Роджер тоже в основном молчит. Он просился остаться. Анри сам уговорил его на обратное. Джерри едва оправился от раны. Никогда не знаешь, в какой миг вновь накроет лихорадка. И хромота — до конца жизни. Только в таком состоянии Роджеру и скитаться! Да еще и драться не на жизнь, а на смерть. Хорош хромой наемник. Да еще и с фехтовальными талантами друга.

Пригласить его к себе Серж успел давно. И многократно повторил — для верности. Чтобы друг уж точно не забыл. Не придумал предлог в последний миг.

Пригласить — и уговорить остаться как можно на дольше. А потом — вместе поступить в Академию. Военная служба — уж точно не для них. Жизнь это доказала.

И отец будет счастлив — наконец-то. Он ведь был кругом прав.

А там они, может, и дочь Роджера отыщут — кем бы она ни была. Если всё это и впрямь — правда.

Папа и здесь поможет обеими руками.

Как же хорошо, что осень еще только началась. До самого страшного для Роджера времени — еще далеко. Успеют доехать до поместья.

А до ранней весны — еще дольше.

Джерри называет ее «стылой». Потому что никогда не был в Тенмаре. Там весной всё уже вовсю цветет…

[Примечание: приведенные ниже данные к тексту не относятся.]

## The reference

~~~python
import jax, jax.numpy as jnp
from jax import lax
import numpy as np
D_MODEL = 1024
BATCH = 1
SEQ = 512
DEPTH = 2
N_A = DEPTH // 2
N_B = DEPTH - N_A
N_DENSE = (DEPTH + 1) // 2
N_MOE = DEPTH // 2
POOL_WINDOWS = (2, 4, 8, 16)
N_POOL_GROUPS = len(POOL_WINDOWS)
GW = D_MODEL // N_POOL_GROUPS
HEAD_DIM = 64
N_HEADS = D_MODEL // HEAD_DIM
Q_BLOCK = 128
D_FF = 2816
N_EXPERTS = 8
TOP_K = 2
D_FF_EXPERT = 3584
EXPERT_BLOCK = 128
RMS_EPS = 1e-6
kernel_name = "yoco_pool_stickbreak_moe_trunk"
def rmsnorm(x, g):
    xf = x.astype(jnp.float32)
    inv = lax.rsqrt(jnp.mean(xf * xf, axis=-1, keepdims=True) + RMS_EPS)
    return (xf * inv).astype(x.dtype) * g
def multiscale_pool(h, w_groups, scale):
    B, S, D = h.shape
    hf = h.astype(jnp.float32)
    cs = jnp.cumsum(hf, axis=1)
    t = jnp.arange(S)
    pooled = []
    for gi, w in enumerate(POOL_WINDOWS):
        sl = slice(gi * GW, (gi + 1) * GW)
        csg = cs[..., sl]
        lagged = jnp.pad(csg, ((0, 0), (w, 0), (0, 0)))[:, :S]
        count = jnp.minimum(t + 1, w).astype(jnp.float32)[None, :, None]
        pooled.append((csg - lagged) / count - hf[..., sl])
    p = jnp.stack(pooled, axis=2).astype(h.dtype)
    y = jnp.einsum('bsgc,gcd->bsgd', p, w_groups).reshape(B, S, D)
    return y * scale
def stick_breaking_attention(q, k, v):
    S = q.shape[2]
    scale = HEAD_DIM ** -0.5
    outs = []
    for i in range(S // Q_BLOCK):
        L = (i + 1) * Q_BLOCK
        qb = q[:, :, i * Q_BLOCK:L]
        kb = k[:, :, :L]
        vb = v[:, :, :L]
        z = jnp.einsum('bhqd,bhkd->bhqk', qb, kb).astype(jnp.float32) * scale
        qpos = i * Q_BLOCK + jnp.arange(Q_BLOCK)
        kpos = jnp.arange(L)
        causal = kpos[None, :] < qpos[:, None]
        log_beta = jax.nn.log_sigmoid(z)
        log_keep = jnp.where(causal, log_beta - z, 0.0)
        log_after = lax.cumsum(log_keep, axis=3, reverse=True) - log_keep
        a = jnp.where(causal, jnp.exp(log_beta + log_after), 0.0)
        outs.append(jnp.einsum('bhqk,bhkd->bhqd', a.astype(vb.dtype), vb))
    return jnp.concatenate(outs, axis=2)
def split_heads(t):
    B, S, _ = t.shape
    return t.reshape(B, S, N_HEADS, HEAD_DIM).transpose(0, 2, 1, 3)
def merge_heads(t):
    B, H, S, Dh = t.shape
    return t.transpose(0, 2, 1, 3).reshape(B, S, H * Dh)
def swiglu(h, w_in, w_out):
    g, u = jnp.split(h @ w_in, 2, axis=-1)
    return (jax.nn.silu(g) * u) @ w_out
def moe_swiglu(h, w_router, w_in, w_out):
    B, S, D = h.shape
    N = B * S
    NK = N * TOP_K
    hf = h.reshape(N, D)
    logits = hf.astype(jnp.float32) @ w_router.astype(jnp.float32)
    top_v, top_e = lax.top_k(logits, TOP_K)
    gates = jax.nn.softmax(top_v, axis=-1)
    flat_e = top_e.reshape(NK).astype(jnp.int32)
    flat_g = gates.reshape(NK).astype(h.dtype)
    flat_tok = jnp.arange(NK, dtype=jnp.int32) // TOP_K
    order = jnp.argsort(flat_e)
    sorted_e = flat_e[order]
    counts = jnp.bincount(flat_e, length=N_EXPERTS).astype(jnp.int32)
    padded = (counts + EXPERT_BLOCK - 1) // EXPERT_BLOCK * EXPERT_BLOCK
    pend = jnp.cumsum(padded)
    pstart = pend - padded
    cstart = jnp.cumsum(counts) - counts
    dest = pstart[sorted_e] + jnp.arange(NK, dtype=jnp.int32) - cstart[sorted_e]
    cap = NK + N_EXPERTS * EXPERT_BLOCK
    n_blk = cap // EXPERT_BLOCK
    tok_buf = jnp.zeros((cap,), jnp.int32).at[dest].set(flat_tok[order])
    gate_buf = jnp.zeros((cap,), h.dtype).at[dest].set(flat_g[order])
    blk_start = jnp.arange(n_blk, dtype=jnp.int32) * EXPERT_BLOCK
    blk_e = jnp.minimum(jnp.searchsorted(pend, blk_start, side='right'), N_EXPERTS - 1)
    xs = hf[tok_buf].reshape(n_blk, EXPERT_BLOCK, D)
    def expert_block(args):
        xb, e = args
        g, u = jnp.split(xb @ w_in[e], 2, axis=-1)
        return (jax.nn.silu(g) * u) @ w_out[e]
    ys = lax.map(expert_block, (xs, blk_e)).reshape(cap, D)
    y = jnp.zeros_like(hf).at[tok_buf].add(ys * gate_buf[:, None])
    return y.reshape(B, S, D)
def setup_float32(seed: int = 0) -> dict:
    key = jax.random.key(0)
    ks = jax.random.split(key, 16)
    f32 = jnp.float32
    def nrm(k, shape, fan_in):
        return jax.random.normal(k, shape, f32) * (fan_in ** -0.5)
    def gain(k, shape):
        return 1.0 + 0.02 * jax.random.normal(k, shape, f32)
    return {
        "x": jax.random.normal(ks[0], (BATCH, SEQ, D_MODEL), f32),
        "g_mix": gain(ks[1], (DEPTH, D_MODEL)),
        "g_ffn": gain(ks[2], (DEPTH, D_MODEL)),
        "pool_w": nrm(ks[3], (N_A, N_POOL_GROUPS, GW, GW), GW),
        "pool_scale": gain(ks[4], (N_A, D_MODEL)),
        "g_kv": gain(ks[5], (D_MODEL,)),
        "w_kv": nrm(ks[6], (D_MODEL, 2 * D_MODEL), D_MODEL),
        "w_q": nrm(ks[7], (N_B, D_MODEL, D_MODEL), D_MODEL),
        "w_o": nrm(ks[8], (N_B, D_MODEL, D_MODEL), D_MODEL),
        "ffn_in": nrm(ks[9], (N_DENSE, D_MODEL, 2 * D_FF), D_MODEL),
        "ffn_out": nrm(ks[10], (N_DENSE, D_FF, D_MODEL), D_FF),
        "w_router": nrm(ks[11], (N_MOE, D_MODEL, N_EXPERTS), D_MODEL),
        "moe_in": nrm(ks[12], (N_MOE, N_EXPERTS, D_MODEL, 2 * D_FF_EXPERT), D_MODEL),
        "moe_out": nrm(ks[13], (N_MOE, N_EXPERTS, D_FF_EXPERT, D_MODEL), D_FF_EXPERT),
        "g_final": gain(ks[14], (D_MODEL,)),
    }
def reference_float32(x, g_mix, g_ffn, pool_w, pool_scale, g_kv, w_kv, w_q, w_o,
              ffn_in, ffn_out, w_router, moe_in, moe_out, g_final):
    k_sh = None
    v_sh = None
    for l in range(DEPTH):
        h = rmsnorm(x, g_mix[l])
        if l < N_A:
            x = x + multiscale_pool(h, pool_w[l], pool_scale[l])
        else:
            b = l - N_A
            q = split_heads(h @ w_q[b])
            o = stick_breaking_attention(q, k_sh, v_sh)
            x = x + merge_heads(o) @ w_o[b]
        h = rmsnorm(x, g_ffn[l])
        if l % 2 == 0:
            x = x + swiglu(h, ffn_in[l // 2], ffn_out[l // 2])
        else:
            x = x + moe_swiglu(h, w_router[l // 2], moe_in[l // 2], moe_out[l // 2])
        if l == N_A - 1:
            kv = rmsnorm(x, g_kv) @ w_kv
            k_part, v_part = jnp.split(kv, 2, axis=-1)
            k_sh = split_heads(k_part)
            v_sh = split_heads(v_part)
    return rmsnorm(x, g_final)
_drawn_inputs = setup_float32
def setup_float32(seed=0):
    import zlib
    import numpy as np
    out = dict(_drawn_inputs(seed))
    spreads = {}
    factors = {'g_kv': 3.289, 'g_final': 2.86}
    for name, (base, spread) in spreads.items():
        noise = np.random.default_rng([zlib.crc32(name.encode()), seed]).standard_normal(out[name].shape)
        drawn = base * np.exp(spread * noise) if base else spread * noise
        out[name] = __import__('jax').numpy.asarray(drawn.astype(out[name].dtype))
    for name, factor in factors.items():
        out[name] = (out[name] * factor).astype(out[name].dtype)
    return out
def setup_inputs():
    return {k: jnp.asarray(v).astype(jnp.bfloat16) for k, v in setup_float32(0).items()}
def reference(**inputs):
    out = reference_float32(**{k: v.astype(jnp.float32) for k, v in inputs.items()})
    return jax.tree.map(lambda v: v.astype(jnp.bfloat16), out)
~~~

Глядишь, и лихорадка отступит — не навсегда, так надолго.

Прощай, Сантэя. И товарищи по несчастью, вдруг ставшие близкими друзьями. Но не настолько, чтобы уйти с ними в неизвестность и смерть — если судьба предоставляет выбор. Нельзя просто отшвырнуть шанс вернуться домой. К родным.

Это несправедливо даже по отношению к тем, кто и рад бы — да не может. К тому же Эжену Лотнэру.

Граница — всё дальше. И два коня мчат вперед. Порой — стремя в стремя, а на узкой дороге — гуськом. И вновь — рядом плечо друга.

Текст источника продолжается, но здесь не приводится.